* Data excerpts:
===============
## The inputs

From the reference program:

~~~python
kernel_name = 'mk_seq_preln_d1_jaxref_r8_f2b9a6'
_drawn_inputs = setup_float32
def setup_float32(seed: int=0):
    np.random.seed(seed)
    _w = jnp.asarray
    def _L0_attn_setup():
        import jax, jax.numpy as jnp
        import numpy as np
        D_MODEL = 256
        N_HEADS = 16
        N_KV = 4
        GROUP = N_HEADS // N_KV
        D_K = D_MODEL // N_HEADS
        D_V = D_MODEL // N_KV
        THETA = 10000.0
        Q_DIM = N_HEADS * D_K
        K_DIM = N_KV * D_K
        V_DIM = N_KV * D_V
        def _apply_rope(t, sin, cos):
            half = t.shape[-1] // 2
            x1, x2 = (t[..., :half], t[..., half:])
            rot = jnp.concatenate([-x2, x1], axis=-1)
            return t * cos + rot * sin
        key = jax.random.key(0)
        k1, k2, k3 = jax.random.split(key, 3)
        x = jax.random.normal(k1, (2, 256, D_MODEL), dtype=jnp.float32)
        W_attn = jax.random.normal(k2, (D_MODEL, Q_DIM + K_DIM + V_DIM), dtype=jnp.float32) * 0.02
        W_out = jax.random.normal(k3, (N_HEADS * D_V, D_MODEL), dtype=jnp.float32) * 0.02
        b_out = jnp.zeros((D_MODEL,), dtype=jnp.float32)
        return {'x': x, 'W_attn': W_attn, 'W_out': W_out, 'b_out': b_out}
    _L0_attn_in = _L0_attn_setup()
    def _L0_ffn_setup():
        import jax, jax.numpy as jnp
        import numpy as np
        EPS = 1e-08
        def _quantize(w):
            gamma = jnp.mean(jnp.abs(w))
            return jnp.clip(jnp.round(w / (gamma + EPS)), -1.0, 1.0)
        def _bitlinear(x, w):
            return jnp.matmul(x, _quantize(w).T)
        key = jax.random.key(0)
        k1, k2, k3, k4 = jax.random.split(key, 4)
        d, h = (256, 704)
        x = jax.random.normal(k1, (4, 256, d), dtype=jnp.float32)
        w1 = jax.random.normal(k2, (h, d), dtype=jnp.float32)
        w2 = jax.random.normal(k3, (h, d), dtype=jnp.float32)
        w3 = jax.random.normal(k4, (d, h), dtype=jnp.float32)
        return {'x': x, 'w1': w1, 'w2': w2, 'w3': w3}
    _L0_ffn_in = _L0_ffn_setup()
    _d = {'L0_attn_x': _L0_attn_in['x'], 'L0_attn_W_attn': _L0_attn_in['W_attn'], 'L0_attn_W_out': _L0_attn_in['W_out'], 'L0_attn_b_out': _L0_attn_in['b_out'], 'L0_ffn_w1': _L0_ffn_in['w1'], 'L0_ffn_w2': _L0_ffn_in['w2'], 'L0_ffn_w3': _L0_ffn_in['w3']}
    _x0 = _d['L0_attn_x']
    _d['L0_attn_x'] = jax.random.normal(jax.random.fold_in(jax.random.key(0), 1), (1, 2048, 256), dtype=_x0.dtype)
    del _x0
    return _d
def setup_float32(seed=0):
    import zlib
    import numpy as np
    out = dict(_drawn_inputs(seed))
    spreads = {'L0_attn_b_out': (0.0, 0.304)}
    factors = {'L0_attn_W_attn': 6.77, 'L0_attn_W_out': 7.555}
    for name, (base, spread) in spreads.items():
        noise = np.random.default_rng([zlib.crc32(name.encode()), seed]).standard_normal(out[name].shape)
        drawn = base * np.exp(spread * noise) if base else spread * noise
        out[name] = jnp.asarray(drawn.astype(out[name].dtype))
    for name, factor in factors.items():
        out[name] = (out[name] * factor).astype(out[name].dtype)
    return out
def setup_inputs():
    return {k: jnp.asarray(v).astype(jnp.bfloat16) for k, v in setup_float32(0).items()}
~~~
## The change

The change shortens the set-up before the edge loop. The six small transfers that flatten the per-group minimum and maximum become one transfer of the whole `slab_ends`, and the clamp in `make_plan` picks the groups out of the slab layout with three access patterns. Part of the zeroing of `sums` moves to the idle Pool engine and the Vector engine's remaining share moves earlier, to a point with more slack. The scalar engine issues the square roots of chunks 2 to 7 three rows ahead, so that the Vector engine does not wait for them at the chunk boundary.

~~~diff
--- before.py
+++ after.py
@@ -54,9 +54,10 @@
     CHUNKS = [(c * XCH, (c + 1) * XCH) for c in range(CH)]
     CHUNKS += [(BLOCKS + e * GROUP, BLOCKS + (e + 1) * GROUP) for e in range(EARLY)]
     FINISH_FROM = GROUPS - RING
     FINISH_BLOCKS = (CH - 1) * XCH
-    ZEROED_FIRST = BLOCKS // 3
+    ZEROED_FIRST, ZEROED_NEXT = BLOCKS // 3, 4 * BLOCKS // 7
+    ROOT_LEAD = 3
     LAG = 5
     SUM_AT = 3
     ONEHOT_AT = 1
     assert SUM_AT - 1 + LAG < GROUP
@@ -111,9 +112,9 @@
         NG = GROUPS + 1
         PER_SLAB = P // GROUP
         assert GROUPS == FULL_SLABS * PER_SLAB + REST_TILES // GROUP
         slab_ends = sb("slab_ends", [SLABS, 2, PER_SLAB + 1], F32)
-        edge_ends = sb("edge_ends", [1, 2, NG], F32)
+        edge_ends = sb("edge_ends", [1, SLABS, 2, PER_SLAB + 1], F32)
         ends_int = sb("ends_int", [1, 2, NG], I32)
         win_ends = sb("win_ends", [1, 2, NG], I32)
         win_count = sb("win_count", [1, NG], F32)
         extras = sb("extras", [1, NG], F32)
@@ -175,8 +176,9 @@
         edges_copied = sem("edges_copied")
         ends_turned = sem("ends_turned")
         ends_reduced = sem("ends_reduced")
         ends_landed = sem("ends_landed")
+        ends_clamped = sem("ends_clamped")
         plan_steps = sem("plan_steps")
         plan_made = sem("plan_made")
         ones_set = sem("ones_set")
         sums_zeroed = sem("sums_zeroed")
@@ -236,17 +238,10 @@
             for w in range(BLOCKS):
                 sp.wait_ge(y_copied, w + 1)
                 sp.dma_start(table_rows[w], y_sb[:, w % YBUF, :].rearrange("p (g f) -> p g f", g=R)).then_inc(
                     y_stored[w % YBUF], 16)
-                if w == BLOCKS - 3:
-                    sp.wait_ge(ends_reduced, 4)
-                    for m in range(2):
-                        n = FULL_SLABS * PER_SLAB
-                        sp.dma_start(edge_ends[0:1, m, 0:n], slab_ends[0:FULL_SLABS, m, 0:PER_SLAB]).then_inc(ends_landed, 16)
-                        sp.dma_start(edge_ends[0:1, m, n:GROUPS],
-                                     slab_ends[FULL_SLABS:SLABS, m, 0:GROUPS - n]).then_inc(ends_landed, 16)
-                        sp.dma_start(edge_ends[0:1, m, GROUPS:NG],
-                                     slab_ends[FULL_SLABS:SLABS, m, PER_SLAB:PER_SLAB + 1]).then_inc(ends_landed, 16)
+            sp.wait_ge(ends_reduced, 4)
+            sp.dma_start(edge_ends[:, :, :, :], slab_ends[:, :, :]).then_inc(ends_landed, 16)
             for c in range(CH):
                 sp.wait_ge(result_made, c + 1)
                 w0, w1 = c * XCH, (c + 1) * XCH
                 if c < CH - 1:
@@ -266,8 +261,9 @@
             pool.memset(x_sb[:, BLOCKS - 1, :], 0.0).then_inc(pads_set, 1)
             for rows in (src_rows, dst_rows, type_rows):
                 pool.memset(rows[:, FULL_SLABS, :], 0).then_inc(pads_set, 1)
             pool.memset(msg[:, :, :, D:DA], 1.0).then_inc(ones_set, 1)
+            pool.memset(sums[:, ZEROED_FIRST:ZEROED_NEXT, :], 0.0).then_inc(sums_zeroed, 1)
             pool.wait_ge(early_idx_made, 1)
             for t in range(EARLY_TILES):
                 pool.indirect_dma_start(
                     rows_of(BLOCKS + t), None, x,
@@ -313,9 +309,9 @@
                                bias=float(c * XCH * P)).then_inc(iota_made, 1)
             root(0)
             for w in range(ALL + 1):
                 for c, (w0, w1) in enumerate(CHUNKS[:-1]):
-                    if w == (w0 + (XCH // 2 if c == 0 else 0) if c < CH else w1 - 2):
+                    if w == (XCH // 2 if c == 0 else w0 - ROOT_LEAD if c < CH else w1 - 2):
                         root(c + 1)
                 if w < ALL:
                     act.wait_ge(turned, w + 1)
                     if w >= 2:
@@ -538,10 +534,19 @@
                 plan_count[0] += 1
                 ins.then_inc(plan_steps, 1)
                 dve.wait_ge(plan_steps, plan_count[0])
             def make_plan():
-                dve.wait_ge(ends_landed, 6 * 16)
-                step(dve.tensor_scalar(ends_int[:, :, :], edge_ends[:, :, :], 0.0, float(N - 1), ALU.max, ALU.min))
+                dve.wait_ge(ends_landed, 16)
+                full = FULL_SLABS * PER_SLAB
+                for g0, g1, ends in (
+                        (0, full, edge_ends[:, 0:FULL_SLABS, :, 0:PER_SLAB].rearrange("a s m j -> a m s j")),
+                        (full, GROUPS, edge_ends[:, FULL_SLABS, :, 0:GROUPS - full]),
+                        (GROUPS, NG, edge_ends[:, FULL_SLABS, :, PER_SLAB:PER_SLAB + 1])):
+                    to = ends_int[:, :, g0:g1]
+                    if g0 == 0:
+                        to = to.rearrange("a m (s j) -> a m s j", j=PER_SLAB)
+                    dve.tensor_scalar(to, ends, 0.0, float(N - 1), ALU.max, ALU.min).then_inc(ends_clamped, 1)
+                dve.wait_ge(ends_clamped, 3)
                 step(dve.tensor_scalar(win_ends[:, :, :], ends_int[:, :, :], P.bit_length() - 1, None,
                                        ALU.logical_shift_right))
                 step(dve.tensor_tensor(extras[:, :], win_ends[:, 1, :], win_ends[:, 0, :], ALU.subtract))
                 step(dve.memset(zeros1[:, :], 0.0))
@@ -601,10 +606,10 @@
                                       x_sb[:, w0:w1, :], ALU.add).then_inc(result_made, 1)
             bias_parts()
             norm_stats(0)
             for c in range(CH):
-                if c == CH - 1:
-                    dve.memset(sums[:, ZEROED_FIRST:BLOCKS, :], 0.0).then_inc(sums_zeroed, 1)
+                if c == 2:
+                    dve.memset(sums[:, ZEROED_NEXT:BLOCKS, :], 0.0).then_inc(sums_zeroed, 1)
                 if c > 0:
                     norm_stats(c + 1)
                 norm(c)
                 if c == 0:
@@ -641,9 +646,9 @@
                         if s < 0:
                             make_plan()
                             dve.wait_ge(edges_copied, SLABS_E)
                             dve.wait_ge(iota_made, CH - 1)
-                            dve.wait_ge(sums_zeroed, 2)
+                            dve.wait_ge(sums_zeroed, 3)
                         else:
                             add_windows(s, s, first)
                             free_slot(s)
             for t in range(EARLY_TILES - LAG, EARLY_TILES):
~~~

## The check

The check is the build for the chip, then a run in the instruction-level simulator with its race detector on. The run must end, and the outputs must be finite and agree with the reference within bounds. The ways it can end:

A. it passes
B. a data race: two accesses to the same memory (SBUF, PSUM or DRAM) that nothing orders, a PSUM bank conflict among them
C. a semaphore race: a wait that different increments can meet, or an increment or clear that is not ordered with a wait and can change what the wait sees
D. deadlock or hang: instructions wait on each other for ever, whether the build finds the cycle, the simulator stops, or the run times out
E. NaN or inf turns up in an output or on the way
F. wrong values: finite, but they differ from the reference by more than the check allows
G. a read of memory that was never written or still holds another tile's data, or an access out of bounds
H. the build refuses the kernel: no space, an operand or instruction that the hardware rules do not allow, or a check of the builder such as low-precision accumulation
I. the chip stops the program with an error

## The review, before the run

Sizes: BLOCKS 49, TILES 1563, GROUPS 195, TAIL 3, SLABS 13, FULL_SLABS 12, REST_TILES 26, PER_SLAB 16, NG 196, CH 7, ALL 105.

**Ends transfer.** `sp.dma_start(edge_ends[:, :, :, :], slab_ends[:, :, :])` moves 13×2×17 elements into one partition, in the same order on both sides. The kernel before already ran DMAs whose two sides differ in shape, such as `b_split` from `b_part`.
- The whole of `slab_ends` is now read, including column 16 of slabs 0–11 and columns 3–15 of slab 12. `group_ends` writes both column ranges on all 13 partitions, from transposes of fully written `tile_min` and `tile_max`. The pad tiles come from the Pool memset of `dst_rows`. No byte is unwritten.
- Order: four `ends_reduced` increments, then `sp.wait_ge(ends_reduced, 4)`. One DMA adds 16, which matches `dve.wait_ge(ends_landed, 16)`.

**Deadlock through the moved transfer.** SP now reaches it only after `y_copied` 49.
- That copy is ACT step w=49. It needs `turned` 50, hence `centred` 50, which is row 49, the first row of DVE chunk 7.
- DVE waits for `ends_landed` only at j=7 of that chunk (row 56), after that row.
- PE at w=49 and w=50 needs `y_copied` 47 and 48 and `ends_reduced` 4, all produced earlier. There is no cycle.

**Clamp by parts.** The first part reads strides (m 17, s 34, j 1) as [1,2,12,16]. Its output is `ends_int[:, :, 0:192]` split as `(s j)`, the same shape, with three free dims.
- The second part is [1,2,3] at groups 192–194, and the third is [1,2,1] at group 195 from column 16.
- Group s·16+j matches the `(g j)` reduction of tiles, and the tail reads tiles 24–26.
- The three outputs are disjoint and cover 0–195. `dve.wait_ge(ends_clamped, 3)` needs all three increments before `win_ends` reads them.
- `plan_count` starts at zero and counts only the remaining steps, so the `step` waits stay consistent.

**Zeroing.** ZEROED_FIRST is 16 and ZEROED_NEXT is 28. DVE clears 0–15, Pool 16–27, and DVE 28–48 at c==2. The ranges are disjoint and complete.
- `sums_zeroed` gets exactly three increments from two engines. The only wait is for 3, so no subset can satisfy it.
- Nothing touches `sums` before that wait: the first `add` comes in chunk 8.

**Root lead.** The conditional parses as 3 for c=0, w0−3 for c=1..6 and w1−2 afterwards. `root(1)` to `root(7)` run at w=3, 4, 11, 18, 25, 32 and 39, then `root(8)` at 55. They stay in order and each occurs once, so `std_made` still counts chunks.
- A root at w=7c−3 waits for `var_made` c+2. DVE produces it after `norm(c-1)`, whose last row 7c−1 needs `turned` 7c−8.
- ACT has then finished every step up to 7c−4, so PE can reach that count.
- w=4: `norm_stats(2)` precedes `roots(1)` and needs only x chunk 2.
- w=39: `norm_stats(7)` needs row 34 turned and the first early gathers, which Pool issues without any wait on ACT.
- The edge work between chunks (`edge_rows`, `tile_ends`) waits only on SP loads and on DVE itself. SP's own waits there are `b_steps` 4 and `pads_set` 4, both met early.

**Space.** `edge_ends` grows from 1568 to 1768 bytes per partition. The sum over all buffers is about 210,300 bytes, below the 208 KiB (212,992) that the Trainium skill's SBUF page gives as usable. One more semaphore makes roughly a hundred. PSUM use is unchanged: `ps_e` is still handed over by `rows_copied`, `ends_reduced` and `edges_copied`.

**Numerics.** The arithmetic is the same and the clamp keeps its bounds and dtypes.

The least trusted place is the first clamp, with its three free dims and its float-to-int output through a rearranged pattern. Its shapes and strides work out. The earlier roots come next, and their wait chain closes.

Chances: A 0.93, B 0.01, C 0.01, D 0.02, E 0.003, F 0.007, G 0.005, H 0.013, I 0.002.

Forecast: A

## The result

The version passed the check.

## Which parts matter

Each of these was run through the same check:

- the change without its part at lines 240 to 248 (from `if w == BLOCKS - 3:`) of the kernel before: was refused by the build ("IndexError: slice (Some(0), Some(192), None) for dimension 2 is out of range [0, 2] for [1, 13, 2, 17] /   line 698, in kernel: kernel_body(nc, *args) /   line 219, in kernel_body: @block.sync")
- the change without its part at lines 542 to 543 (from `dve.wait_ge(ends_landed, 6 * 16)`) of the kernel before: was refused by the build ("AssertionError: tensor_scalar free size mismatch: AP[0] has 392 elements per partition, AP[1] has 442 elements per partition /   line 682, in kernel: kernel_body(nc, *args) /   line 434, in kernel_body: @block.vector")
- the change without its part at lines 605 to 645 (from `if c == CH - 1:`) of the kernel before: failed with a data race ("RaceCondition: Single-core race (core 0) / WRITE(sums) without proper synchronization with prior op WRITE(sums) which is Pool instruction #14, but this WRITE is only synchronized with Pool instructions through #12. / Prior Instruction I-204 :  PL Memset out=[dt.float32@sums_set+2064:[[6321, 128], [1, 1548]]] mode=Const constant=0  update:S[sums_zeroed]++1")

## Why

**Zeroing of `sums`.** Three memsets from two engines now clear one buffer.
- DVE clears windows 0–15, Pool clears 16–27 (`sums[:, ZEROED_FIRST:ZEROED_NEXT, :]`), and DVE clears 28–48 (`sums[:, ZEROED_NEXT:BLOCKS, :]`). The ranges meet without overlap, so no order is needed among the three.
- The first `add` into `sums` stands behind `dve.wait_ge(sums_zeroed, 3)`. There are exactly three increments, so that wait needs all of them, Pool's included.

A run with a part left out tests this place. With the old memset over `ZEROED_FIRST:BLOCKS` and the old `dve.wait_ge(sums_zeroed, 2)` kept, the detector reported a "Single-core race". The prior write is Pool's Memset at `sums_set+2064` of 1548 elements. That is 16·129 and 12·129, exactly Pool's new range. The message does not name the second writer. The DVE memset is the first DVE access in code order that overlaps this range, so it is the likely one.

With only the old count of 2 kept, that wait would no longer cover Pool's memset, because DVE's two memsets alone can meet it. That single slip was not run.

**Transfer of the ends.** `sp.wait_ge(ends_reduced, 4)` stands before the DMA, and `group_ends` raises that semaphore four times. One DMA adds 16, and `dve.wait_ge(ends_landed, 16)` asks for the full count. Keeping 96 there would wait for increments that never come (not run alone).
===============
* WHAT THE TASK ASKS: From the first line of the data above through the line containing "x = jax.random.normal(k1, (2, 256, D_MODEL), dtype=jnp.float32)", repeat each line exactly, and add nothing.

* WRITTEN SOLUTION:
## The inputs

From the reference program:

~~~python
kernel_name = 'mk_seq_preln_d1_jaxref_r8_f2b9a6'
_drawn_inputs = setup_float32
def setup_float32(seed: int=0):
    np.random.seed(seed)
    _w = jnp.asarray
    def _L0_attn_setup():
        import jax, jax.numpy as jnp
        import numpy as np
        D_MODEL = 256
        N_HEADS = 16
        N_KV = 4
        GROUP = N_HEADS // N_KV
        D_K = D_MODEL // N_HEADS
        D_V = D_MODEL // N_KV
        THETA = 10000.0
        Q_DIM = N_HEADS * D_K
        K_DIM = N_KV * D_K
        V_DIM = N_KV * D_V
        def _apply_rope(t, sin, cos):
            half = t.shape[-1] // 2
            x1, x2 = (t[..., :half], t[..., half:])
            rot = jnp.concatenate([-x2, x1], axis=-1)
            return t * cos + rot * sin
        key = jax.random.key(0)
        k1, k2, k3 = jax.random.split(key, 3)
        x = jax.random.normal(k1, (2, 256, D_MODEL), dtype=jnp.float32)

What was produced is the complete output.